Das LSG hat in seiner Entscheidung allerdings u. a. ausgeführt, der Senat habe vor allem aus rechtlichen Gründen das Vorliegen eines Wegeunfalls i. S. des § 550 der Reichsversicherungsordnung (RVO) nicht bejahen können. Grundsätzlich müsse Ausgangspunkt (und Endpunkt) eines unter Versicherungsschutz stehenden Weges der häusliche Bereich, d. h. die Wohnung, des Versicherten sein. Nur in Ausnahmefällen schließe der Umstand, daß der Versicherte für den Weg nach und vom Ort seiner Tätigkeit einen Ausgangs- oder Endpunkt wähle, der sich nicht mit seinem Wohnbereich decke, den ursächlichen Zusammenhang mit der versicherten Tätigkeit nicht aus. Entgegen der Auffassung des Berufungsgerichts ist diese Rechtsansicht dem von ihm zitierten Urteil des erkennenden Senats vom 30. Oktober 1964 nicht zu entnehmen (BSG 22, 60, 61 - 2. Absatz; s. auch Brackmann aaO S. 486 e ff.). Der Weg zur Arbeitsstätte im Sinne des § 550 RVO muß nicht von der Wohnung aus angetreten werden (s. Brackmann aaO S. 486 f mit weiteren Nachweisen). Es darf sich allerdings bei dem Weg von der den häuslichen Bereich darstellenden Wohnung zu einem anderen Ort und bei dem Weg von diesem Ort zum Ort der Tätigkeit nicht um einen einheitlichen Gesamtweg handeln (s. Brackmann aaO S. 486 g).
Ob der Weg der Klägerin mit ihrer Arbeit im Unternehmen in einem rechtlich wesentlichen inneren Zusammenhang gestanden hat, kann der Senat nicht entscheiden, weil insoweit tatsächliche Feststellungen des LSG fehlen. Das LSG hat insbesondere nicht festgestellt, ob die Klägerin - wie sie behauptet - zu jener Zeit, als sich der Unfall ereignete, bei dem Zeugen W gewohnt oder wie lange sie ggf. vor der Fahrt, auf der sie verunglückt ist, sich wenigstens bei diesem Zeugen aufgehalten oder sie ihn nur gelegentlich ihres Weges zum Ort der Tätigkeit kurz aufgesucht hat.
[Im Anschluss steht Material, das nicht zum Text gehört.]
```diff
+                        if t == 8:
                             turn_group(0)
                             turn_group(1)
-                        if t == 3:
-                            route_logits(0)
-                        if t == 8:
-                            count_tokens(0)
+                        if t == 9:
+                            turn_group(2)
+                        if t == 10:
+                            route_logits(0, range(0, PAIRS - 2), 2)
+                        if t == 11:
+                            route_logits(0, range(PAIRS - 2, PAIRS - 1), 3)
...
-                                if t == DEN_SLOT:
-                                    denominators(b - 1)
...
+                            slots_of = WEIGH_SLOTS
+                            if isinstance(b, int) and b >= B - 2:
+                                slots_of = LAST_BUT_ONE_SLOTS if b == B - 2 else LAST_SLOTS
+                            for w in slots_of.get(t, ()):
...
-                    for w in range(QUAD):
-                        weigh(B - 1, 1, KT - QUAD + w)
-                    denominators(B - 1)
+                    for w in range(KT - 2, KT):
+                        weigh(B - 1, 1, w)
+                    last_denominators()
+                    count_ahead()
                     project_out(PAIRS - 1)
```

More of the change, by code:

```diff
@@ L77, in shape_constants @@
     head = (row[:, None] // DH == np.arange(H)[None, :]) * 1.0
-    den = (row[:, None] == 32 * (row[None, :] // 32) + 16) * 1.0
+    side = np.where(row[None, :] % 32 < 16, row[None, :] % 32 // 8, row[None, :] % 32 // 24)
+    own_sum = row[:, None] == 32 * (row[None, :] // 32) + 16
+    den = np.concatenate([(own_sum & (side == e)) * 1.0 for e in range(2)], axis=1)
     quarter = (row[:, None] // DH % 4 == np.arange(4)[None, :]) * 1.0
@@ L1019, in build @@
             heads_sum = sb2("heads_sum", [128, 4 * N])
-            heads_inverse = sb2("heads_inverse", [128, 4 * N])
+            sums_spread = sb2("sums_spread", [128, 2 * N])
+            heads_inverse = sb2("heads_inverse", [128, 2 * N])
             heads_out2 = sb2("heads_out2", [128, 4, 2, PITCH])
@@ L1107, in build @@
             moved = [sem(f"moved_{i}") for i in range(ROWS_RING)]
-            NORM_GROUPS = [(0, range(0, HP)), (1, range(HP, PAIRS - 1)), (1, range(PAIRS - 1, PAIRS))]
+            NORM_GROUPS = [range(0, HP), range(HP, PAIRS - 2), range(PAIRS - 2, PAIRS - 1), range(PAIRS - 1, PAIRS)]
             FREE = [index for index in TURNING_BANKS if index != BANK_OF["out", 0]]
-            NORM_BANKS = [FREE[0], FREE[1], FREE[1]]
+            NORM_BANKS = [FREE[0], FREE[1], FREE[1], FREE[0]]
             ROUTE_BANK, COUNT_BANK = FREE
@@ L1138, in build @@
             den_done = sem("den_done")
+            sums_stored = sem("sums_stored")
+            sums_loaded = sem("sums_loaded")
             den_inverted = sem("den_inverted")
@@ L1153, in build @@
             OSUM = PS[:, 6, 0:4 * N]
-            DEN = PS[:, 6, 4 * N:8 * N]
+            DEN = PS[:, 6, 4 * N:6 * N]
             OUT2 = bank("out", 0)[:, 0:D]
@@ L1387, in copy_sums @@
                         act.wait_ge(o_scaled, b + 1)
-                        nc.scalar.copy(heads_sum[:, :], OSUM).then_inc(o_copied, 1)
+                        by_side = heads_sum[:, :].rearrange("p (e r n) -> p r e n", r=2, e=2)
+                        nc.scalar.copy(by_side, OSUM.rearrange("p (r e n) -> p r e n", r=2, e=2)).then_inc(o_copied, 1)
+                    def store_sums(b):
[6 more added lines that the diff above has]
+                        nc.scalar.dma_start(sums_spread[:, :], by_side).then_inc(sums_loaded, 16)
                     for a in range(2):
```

Ebenso fehlen, wie bereits aufgezeigt, die abschließenden tatsächlichen Feststellungen des LSG darüber, ob die Klägerin sich auf dem Weg zum Ort der Tätigkeit befunden hat.
Die Sache war deshalb zur erneuten Verhandlung und Entscheidung an das LSG zurückzuverweisen. Ihm bleibt auch die abschließende Entscheidung über die Kosten einschließlich der des Revisionsverfahrens vorbehalten.